Chromatographic methods Most purification methods involve chromatography. Chromatographic methods involve a column of an insoluble material that can bind molecules based on specific properties common to proteins. The solution containing the mixture of proteins is then allowed to pass through the column; the protein of interest may bind (depending on its properties), while at least some impurities remain in solution and leave the column. The procedure is completed by eluting (i.e.“removing”) the proteins that have bound to the column.

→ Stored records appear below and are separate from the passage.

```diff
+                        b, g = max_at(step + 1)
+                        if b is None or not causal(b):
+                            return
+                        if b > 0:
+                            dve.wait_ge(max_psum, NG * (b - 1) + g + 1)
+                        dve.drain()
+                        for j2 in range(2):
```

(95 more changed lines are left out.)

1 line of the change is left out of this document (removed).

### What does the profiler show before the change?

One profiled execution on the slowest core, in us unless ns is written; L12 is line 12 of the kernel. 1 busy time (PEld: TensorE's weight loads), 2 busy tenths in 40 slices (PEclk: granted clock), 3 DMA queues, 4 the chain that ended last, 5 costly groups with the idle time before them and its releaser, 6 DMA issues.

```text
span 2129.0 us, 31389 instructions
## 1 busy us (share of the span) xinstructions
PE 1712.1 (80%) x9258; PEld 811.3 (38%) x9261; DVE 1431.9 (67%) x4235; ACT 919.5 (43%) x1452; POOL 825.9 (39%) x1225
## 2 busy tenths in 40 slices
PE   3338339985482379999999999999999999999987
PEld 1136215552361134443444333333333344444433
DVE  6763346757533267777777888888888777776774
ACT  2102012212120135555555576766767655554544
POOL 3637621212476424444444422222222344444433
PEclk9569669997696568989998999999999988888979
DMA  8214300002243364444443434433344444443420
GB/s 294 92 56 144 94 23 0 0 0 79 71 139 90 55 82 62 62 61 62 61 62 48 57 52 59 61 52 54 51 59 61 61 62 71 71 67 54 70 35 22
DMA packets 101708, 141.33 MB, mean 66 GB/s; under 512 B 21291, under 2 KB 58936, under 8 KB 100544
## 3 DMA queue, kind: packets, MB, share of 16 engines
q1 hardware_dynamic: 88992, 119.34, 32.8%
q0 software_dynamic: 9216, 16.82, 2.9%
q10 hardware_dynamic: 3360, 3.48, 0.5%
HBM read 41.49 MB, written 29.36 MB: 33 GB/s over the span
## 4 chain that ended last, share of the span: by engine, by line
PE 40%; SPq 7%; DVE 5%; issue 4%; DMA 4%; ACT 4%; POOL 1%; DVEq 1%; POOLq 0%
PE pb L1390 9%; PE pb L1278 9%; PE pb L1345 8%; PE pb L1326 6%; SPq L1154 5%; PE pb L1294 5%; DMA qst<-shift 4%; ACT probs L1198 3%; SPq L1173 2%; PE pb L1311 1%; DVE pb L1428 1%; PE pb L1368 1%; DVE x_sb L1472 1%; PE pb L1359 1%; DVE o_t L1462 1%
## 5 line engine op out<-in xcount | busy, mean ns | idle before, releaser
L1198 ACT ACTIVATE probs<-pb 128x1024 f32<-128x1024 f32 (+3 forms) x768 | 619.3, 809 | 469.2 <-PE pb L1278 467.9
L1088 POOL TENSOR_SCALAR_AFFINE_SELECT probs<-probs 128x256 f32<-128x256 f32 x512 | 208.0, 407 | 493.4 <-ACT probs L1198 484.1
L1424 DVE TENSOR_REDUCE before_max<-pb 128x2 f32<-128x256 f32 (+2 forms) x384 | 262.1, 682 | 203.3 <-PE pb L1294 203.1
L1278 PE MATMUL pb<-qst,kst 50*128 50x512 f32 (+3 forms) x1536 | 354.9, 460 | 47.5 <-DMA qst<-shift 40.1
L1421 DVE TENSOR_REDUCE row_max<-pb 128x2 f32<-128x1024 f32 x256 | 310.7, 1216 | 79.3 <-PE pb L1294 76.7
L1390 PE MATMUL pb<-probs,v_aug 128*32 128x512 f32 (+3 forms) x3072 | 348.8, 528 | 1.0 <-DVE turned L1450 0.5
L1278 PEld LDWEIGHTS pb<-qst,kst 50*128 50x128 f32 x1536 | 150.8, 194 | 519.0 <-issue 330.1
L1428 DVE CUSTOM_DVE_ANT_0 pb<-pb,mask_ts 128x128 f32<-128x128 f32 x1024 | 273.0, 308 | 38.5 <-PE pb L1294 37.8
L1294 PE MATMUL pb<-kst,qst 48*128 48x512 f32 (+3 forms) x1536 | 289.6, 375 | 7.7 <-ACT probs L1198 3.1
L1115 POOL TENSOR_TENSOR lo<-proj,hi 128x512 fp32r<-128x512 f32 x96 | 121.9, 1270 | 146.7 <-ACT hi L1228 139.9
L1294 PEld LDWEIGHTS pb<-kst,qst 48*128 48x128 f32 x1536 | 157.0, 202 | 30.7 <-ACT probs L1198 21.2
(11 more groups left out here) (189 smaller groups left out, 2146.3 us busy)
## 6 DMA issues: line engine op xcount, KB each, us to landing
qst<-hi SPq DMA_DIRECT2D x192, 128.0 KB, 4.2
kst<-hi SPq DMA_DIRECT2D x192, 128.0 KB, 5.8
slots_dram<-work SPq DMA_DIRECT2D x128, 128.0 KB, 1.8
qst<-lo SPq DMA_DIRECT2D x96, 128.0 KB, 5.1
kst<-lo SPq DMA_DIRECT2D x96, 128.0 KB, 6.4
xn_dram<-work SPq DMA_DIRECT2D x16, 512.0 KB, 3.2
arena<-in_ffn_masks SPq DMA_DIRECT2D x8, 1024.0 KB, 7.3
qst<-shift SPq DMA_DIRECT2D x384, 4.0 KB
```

Ammonium Sulfate Precipitation 1. Slowly(over a period of ~15 minutes) add 0.39 g of ammonium sulfate per ml of supernatant to your filtered supernatant. It is best to perform this step in the cold room on a magnetic stirrer (obviously, you need to put a stir bar into your sample). Avoid stirring too violently (proteins denature if subjected to shearing stresses; if you see bubbles forming, you are denaturing your proteins). Stir for an additional 15 minutes after you finish adding the ammonium sulfate (this gives the ammonium sulfate a chance to dissolve, and allows the proteins a chance to equilibrate to the presence of the ammonium sulfate).

2. Centrifuge the sample (as before) 2. Centrifuge the sample (as before). Pour the supernatant into a separate container while keeping the pellet in the centrifuge tube. Save both supernatant and pellet in the refrigerator until the next lab period. The LDH should be in the pellet.